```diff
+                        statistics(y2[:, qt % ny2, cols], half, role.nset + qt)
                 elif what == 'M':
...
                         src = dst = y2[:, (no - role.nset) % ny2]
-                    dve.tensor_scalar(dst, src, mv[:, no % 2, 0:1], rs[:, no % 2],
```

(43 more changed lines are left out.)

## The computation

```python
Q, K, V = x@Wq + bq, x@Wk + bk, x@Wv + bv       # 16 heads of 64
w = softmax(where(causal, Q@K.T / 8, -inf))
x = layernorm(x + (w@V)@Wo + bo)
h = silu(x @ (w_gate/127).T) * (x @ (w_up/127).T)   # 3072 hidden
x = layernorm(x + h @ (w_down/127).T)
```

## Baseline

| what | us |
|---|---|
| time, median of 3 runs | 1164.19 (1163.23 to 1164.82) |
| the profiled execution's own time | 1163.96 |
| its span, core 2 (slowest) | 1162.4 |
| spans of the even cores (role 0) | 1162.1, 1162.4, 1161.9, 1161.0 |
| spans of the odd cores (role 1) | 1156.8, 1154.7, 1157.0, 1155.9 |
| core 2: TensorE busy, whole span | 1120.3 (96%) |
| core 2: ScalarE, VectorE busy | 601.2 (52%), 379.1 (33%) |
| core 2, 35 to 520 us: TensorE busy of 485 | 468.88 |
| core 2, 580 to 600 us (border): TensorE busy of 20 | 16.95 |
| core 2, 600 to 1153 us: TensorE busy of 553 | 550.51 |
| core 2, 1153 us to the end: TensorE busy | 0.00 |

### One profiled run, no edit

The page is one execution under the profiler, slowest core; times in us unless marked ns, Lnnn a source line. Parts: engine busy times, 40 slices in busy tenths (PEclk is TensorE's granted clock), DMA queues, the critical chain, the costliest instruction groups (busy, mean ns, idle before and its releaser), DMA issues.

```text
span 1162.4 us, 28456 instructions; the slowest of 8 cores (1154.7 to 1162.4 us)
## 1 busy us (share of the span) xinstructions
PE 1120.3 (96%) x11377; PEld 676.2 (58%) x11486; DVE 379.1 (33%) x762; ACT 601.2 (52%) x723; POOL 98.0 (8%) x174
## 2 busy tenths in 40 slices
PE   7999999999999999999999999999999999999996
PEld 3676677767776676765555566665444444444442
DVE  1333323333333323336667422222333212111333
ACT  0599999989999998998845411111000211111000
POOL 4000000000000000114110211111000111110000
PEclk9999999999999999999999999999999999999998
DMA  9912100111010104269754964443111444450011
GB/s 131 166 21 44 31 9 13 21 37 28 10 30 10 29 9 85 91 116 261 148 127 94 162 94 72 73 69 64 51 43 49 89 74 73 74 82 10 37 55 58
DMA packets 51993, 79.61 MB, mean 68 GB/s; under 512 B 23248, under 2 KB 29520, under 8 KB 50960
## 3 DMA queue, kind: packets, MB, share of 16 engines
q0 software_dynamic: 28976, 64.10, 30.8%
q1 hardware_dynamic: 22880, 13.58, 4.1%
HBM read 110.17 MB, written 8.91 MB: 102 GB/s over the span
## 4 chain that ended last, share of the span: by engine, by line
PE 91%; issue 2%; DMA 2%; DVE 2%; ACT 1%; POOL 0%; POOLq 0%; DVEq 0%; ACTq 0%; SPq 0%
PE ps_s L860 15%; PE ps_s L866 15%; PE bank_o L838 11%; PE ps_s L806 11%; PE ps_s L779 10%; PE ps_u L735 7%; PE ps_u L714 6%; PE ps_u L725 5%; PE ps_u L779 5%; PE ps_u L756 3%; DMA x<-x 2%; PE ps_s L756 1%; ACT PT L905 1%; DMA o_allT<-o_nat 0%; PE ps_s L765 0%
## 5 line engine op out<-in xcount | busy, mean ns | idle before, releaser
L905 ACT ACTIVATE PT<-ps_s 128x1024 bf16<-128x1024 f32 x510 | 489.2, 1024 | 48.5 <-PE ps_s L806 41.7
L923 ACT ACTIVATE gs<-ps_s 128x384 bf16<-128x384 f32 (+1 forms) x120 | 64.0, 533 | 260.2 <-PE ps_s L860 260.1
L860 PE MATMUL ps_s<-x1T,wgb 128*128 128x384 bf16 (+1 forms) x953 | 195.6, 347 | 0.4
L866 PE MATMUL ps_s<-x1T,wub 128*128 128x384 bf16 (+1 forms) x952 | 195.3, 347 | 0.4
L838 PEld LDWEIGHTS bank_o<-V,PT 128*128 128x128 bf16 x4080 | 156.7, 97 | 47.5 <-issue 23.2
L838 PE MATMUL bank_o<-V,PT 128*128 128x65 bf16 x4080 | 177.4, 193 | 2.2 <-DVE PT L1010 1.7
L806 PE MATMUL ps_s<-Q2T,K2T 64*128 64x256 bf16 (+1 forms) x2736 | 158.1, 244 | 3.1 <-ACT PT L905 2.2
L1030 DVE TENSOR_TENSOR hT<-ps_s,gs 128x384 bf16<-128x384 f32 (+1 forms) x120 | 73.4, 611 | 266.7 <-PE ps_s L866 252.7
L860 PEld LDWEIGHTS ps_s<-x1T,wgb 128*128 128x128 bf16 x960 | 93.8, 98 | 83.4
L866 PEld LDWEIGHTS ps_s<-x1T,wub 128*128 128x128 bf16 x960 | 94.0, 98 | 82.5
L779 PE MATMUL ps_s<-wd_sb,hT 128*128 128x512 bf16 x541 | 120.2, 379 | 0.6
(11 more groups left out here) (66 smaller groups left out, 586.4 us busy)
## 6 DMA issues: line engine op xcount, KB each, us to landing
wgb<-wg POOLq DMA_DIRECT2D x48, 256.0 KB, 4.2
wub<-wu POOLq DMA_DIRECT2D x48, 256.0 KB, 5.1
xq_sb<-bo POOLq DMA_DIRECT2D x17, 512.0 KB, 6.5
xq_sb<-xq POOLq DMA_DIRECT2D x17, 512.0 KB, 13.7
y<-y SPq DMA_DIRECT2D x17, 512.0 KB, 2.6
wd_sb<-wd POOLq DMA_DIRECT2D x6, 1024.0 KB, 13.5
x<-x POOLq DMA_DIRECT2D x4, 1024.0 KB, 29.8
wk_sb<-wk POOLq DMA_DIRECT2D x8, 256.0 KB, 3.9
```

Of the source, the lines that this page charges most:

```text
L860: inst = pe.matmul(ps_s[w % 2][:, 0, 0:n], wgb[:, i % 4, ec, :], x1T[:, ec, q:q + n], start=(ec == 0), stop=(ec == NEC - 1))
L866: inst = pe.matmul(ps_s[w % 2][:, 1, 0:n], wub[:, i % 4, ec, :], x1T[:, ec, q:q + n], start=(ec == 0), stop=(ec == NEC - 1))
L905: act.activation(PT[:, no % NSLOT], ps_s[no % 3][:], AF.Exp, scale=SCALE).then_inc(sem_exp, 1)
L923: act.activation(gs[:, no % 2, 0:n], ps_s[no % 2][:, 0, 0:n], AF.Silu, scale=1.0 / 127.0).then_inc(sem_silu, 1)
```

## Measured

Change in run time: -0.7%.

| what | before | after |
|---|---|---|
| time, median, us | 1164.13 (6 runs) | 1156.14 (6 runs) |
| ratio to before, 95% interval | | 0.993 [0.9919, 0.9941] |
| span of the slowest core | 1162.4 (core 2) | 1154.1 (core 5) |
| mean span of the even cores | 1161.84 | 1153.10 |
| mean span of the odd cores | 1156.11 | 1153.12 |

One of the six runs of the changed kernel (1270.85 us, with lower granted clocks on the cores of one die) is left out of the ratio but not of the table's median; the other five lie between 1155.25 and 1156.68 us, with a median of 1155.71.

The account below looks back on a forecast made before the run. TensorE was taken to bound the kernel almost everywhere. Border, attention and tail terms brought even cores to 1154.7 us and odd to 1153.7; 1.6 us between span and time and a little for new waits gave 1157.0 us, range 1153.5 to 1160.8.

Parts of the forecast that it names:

== Exercise details ==
Scan the entries above for the line containing "1157.0, 1155.9 |", and copy it and all lines after it exactly, down to and including the line containing "485 | 468.88 |".

== Answer for the task ==
| spans of the odd cores (role 1) | 1156.8, 1154.7, 1157.0, 1155.9 |
| core 2: TensorE busy, whole span | 1120.3 (96%) |
| core 2: ScalarE, VectorE busy | 601.2 (52%), 379.1 (33%) |
| core 2, 35 to 520 us: TensorE busy of 485 | 468.88 |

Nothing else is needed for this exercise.